Discussion in 'Java' started by Soefara, Sep 18, 2003.

  1. Soefara

    Soefara Guest

    Is it just me or no Java OCR package exists ?

    I've seen one reference - www.javaocr.com - but if you download the
    demo, it's actually a 33KB .jar file which in turn calls a 220KB DLL
    (which will run on Windows only). Maybe I'm misunderstanding
    something, but this looks like a bit misleading.

    Even PHP apparently has OCR packages, according to SourceForge. How
    can it be that Java does not ?

    Seofara
     
    Soefara, Sep 18, 2003
    #1
    1. Advertising

  2. Soefara:

    >Is it just me or no Java OCR package exists ?


    Good OCR is hard and requires a lot of research and experience.
    Finereader has an SDK that works under Windows and Linux:
    <http://www.abbyy.com/developer_toolkits1.asp?param=28807&from=topcom2>.
    Maybe it can be interfaced from Java?

    Regards,
    Marco
    --
    Please reply in the newsgroup, not by email!
    Java programming tips: http://jiu.sourceforge.net/javatips.html
    Other Java pages: http://www.geocities.com/marcoschmidt.geo/java.html
     
    Marco Schmidt, Sep 19, 2003
    #2
    1. Advertising

  3. Soefara

    Soefara Guest

    Thank you for the reply Marco.

    > Good OCR is hard and requires a lot of research and experience.
    > Finereader has an SDK that works under Windows and Linux:
    > <http://www.abbyy.com/developer_toolkits1.asp?param=28807&from=topcom2>.
    > Maybe it can be interfaced from Java?

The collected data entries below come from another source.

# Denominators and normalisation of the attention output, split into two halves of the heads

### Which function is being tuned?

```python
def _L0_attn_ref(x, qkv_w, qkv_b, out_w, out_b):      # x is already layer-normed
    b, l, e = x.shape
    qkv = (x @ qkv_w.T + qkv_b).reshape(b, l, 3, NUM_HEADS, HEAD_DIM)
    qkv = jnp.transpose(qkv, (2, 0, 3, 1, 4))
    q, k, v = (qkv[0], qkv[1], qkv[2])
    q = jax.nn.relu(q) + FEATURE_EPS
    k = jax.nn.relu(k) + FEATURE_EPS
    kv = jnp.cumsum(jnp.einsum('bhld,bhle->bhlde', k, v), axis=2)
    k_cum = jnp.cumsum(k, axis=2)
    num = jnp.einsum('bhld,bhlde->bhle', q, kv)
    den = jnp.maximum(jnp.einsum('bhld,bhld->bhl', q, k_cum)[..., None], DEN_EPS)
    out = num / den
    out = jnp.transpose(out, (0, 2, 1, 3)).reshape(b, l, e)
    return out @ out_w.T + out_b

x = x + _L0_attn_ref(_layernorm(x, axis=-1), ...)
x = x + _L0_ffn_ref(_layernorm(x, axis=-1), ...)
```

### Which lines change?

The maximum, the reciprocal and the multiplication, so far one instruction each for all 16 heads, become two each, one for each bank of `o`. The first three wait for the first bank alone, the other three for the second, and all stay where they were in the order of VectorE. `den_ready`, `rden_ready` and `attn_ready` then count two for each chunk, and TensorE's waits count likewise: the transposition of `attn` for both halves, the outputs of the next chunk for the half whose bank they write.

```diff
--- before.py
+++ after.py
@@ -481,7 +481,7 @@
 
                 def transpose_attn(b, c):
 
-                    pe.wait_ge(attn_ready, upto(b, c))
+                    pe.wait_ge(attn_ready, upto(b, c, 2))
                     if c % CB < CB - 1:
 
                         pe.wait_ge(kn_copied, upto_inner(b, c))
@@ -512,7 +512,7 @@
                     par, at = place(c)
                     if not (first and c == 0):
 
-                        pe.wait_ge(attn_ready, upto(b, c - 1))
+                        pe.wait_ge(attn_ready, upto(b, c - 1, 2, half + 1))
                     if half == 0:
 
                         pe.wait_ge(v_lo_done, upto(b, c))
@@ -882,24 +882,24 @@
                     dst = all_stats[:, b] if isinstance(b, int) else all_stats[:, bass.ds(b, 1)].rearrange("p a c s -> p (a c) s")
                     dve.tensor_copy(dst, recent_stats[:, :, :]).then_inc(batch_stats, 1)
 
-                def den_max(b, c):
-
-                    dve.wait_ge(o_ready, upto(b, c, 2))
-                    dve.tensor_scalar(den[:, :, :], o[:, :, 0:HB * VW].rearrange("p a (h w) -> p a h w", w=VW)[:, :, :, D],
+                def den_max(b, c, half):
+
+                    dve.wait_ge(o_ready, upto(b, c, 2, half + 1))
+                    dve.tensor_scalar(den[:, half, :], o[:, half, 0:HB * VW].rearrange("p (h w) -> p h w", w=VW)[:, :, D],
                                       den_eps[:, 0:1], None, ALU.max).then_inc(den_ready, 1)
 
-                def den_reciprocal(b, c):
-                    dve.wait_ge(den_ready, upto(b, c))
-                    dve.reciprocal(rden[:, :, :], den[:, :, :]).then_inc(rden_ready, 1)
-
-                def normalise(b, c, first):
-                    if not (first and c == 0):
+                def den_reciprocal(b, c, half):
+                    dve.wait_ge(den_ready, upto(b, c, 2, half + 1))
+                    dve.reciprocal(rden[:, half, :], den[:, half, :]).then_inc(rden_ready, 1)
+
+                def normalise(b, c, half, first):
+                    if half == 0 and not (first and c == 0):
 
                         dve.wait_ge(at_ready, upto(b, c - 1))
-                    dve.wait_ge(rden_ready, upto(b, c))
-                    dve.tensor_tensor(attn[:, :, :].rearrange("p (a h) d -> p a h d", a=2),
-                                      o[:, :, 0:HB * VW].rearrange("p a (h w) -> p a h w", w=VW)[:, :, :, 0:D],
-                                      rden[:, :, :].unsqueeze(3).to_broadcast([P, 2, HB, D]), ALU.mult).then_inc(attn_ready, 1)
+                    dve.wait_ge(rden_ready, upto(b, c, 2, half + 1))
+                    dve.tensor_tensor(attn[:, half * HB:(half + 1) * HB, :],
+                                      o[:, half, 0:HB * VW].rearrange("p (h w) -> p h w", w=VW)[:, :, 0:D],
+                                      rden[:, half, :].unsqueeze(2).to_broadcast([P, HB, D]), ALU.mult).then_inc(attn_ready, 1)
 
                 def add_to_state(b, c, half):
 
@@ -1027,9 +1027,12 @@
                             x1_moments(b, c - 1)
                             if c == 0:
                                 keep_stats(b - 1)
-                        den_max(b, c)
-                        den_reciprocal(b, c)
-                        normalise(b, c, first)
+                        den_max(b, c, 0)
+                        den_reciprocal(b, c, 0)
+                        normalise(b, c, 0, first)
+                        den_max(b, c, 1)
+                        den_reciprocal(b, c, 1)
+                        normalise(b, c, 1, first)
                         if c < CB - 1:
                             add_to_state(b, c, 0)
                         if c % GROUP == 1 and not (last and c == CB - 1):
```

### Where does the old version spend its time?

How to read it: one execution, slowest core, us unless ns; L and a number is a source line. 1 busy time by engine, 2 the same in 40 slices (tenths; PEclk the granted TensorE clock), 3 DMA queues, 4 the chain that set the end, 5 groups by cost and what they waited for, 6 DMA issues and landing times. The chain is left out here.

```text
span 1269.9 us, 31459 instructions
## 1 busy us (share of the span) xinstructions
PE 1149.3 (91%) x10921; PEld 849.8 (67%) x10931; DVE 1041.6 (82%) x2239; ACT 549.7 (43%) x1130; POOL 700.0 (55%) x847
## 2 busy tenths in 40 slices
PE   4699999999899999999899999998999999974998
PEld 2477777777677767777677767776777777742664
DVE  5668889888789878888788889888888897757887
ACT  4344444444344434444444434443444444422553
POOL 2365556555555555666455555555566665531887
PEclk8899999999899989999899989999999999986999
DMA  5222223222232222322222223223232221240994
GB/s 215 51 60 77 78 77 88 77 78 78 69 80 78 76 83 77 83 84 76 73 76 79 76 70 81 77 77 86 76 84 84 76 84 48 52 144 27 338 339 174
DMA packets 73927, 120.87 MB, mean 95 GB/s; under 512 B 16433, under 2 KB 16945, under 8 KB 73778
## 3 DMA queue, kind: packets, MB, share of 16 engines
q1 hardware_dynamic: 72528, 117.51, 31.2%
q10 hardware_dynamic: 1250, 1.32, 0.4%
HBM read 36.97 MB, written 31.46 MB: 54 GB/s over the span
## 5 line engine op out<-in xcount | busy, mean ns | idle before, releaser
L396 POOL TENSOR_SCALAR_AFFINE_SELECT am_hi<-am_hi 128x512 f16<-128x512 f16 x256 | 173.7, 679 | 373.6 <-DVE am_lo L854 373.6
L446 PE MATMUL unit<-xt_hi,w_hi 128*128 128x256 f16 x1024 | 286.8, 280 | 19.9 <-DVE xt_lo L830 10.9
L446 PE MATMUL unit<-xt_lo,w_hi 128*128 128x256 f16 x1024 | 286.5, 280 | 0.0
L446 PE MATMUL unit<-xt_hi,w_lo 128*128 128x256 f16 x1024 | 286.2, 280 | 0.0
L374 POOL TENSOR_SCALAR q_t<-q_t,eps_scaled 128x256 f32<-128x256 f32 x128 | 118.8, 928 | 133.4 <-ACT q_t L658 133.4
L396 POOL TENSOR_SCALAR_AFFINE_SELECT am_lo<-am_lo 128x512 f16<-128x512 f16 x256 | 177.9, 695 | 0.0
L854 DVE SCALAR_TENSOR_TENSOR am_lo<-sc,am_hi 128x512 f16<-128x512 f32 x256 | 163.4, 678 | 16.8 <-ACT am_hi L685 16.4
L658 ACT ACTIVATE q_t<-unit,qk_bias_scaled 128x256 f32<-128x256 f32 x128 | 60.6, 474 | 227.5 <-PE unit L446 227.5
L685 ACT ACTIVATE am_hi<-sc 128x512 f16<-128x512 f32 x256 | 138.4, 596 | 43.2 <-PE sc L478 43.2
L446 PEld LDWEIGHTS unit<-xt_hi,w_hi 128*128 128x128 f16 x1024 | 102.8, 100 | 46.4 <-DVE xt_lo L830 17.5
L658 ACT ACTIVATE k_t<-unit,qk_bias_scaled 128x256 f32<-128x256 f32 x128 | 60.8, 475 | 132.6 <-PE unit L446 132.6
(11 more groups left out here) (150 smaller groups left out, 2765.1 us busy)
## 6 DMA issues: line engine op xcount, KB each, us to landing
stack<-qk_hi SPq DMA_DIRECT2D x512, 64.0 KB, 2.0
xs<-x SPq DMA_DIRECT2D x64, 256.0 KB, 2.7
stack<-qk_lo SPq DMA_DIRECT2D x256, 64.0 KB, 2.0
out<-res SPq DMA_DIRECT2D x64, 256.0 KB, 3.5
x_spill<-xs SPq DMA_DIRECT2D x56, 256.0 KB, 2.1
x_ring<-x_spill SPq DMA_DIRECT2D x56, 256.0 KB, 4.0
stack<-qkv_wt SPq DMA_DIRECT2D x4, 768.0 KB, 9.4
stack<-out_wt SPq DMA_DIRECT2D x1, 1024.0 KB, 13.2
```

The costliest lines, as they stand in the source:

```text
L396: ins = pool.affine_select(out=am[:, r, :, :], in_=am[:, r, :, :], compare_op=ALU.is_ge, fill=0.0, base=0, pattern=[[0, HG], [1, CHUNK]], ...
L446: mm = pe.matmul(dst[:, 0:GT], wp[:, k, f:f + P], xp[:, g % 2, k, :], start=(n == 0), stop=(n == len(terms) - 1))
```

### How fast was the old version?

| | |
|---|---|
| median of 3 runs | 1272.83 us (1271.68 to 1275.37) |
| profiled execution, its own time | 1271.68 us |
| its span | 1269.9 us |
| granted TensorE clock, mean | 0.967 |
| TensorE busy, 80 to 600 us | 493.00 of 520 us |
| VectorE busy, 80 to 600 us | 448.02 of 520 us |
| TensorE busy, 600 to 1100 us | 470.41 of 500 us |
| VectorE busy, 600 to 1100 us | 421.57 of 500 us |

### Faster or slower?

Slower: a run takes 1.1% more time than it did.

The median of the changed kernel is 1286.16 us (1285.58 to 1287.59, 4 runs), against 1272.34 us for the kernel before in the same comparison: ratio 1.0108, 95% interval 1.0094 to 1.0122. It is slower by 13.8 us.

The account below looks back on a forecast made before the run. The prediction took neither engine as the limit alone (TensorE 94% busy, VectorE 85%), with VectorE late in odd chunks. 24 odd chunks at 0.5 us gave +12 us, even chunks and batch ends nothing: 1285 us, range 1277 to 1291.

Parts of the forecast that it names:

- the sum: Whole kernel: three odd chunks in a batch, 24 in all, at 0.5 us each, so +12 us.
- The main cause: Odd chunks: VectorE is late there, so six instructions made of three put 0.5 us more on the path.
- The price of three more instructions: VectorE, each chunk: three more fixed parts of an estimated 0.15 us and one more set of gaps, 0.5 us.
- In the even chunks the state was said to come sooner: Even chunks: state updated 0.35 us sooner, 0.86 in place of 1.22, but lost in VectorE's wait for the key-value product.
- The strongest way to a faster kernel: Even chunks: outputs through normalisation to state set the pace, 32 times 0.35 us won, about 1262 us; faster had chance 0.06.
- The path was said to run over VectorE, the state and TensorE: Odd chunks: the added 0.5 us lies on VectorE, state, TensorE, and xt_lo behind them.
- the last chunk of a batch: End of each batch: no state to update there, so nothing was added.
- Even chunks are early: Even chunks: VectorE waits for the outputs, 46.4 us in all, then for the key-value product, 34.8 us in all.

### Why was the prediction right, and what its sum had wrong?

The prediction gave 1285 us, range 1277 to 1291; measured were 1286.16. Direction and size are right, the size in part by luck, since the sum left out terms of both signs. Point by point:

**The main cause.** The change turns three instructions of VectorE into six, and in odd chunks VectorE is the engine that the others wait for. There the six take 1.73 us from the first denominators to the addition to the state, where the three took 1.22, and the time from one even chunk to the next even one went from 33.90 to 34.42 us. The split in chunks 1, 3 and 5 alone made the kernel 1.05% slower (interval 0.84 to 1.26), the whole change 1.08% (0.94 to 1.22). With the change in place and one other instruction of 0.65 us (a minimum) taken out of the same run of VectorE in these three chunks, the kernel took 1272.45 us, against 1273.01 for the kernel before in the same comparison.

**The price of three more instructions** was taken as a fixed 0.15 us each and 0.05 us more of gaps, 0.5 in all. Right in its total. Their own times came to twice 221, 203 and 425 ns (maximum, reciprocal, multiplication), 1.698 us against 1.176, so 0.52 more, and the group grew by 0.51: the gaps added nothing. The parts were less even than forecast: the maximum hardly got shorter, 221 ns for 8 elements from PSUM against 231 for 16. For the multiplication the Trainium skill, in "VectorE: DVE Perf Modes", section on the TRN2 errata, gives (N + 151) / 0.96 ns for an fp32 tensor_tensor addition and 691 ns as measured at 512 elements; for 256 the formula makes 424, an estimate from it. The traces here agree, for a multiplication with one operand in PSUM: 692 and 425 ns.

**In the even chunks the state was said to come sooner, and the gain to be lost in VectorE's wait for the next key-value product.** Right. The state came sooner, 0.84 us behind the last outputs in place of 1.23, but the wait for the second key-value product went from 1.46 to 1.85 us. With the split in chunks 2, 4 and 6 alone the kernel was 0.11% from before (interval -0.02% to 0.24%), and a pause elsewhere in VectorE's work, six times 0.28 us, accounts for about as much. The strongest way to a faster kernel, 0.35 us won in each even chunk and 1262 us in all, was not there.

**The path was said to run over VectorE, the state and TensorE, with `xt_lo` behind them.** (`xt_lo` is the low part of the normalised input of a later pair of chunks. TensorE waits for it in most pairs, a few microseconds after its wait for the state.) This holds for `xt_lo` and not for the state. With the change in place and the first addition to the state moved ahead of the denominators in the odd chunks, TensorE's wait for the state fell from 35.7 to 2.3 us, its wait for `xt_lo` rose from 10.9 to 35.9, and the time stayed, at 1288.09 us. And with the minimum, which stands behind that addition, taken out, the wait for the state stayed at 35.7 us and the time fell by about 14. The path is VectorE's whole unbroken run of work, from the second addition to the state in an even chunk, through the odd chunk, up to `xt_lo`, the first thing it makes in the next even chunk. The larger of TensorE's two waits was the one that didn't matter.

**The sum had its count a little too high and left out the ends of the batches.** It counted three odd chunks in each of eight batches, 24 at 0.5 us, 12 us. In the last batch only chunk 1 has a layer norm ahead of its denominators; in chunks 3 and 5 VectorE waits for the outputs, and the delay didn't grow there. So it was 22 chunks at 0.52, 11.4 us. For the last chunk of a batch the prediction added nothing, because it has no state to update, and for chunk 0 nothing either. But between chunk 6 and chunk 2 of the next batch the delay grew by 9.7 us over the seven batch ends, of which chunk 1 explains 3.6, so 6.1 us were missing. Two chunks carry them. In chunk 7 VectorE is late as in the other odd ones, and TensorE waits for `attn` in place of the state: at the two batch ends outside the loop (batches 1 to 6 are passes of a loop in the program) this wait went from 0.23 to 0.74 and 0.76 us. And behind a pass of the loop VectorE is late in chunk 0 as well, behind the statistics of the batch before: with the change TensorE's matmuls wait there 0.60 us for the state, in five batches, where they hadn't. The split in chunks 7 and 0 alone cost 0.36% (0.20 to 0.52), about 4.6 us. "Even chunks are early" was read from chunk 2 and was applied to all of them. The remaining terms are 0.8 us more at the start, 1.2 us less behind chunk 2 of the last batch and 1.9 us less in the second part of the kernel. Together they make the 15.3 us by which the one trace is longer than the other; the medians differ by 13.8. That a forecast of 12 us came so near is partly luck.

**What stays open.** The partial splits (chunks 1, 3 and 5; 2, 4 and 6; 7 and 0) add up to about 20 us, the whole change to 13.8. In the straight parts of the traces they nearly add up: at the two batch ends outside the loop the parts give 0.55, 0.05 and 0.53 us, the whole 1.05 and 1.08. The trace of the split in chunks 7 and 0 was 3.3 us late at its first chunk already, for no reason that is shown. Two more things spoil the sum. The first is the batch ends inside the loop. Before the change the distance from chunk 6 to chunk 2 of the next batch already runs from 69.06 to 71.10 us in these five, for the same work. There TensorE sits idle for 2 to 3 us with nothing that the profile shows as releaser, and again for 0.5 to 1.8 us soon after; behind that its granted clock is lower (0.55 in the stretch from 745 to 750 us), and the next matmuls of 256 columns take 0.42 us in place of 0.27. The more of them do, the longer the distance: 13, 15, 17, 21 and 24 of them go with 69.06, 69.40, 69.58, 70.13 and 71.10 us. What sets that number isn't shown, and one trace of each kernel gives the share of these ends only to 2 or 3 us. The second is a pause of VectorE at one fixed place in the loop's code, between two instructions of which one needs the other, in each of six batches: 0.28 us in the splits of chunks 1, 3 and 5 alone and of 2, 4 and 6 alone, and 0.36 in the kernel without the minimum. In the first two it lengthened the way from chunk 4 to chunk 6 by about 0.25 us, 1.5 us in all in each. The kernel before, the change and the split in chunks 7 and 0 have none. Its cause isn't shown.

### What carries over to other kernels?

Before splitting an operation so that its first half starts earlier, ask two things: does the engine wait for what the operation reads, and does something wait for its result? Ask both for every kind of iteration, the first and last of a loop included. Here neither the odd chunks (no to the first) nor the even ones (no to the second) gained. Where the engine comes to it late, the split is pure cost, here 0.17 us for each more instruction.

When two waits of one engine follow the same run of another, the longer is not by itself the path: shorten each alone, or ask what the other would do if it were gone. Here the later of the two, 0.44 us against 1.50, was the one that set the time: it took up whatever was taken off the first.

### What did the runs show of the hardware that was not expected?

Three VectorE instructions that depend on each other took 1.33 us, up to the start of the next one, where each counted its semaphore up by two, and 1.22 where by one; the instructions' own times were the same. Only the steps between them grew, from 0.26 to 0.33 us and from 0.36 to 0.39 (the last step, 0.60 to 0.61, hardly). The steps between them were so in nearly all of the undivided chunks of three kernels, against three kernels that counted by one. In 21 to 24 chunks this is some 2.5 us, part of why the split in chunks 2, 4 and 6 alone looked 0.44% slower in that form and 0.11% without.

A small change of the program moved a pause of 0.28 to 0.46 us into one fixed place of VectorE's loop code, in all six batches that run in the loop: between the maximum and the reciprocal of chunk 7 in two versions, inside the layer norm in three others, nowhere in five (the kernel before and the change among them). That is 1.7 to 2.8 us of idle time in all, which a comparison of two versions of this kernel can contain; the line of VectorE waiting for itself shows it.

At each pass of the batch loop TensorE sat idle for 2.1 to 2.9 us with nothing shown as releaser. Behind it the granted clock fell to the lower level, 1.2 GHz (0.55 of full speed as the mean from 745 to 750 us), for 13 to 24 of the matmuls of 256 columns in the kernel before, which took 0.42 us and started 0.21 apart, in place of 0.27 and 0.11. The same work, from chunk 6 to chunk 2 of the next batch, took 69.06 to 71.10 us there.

    I'm not sure how I'd go about "interfacing" that. However,
    there do seem to be quite a few open source and linux OCR
    packages, some of which can be driven from the command line,
    the most prominent of which is Clara
    (see http://www.claraocr.org/faq.html)

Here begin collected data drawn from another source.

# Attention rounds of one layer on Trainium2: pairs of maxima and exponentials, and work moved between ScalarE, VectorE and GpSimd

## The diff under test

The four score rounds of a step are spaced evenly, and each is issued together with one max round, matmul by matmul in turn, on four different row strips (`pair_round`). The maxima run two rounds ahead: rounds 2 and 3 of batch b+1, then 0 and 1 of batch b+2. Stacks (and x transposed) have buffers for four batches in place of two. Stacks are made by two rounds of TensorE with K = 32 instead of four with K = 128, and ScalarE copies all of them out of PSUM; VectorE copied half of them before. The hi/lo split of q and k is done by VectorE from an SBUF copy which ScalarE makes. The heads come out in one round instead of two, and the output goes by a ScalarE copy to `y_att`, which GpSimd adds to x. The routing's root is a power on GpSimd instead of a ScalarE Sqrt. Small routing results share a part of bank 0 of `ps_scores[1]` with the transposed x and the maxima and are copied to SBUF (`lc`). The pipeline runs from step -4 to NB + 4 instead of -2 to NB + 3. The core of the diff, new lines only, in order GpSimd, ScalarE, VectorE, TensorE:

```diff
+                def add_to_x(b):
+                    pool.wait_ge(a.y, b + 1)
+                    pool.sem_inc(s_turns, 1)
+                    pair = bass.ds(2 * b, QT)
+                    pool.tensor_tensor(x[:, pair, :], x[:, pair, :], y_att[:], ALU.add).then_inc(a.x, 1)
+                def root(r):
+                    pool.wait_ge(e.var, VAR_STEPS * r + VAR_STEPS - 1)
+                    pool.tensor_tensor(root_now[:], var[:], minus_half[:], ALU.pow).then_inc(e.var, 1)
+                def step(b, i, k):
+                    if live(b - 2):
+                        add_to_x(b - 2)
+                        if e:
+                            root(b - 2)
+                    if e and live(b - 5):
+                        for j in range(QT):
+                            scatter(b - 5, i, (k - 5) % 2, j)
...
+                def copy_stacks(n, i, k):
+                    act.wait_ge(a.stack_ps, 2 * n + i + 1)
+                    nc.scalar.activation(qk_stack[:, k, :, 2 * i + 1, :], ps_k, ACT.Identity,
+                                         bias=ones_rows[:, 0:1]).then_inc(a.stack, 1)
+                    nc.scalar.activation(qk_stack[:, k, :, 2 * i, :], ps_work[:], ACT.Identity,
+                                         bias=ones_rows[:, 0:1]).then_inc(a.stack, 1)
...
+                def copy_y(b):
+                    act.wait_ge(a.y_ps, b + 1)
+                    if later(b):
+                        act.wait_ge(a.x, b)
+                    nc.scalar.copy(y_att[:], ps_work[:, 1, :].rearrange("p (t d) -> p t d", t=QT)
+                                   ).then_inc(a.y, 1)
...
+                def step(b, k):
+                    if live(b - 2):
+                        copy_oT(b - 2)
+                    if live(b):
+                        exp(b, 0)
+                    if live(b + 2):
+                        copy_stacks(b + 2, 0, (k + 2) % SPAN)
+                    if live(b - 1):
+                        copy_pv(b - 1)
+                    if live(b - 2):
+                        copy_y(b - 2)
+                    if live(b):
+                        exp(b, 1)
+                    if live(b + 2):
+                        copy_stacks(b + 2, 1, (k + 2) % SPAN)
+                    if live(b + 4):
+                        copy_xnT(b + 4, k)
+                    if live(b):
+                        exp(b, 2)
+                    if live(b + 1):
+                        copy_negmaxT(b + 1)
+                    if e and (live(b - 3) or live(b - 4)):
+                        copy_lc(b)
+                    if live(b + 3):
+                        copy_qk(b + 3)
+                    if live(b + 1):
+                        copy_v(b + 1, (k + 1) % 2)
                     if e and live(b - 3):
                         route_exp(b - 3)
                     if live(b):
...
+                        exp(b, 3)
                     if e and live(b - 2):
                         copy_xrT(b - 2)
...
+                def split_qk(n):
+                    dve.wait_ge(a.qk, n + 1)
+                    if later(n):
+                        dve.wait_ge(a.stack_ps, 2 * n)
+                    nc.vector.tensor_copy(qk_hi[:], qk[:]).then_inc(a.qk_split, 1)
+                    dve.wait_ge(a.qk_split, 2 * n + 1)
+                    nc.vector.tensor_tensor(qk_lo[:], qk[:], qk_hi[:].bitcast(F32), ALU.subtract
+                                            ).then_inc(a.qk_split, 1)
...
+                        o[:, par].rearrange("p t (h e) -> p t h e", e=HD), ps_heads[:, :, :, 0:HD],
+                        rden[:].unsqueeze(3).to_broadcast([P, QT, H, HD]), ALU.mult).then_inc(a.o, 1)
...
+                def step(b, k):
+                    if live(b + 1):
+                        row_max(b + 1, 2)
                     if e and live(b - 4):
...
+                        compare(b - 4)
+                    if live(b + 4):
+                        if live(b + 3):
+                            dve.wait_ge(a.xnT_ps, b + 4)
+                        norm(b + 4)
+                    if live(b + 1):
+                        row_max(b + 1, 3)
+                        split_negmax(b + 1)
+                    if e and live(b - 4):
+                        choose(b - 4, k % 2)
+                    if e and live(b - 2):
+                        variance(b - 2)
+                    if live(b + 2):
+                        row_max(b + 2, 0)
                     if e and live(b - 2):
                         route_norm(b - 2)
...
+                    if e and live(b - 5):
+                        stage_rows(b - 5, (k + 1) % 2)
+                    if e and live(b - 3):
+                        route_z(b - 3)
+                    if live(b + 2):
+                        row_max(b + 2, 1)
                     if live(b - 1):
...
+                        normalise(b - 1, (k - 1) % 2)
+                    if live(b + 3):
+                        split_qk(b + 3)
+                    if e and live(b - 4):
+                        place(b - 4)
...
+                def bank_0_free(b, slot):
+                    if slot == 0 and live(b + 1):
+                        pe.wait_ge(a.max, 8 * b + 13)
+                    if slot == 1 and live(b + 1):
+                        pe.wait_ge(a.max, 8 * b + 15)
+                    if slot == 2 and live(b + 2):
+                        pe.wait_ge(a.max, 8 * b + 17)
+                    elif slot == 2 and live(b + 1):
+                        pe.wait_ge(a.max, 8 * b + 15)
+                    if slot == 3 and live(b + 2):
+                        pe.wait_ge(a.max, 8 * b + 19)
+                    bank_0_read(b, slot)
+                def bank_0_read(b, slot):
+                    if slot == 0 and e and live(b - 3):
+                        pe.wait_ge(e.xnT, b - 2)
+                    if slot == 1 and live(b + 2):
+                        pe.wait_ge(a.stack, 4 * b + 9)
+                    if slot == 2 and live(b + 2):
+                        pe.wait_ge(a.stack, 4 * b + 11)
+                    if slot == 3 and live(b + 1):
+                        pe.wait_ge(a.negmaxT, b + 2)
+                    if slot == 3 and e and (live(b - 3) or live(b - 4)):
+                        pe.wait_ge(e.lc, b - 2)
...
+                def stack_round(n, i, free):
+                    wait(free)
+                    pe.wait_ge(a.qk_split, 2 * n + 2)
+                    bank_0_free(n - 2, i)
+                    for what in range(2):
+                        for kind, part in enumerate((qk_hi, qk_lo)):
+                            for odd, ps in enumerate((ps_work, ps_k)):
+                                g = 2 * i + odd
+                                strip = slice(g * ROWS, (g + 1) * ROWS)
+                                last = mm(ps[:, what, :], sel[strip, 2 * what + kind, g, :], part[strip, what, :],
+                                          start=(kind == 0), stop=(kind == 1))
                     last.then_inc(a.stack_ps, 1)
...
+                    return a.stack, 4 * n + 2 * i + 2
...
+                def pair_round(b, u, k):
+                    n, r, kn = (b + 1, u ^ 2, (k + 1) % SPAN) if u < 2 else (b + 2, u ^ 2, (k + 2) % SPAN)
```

    Is there any danger in executing an external program (such
    as Clara) from within a Java servlet using something like this ?

    Runtime.exec("/full/path/to/program [optional-arguments]");


    Soefara
     
    Soefara, Sep 20, 2003
    #3
  4. Soefara

    Ayesh

    Joined:
    May 23, 2008
    Messages:
    1
    Copy from java.sun, hope it can help some lost soul in need of OCR :)

    Greetings,

    I know that it's quite a long time that those posts are here but I found them while looking for an OCR solution in Java, and I would like to share the FREE answer I have created.

    I browsed lots of posts while searching for OCR in Java, and all was linking to Asprise / javaocr, but those are unaffordable for non-commercial project.

    So I searched for OCR software, without language prereq, in the purpose to interface it with Java.

    -I discovered GOCR (http://jocr.sourceforge.net/) which is an ocr in command line. It was a beginning ^^ I downloaded and used Windows version. After few tests I was able to figure how to use it but I've to feed it with PPM images.

    -Here come the second software nconvert (http://pagesperso-orange.fr/pierre.g/xnview/fr_nconvert.html) which can convert images to PPM.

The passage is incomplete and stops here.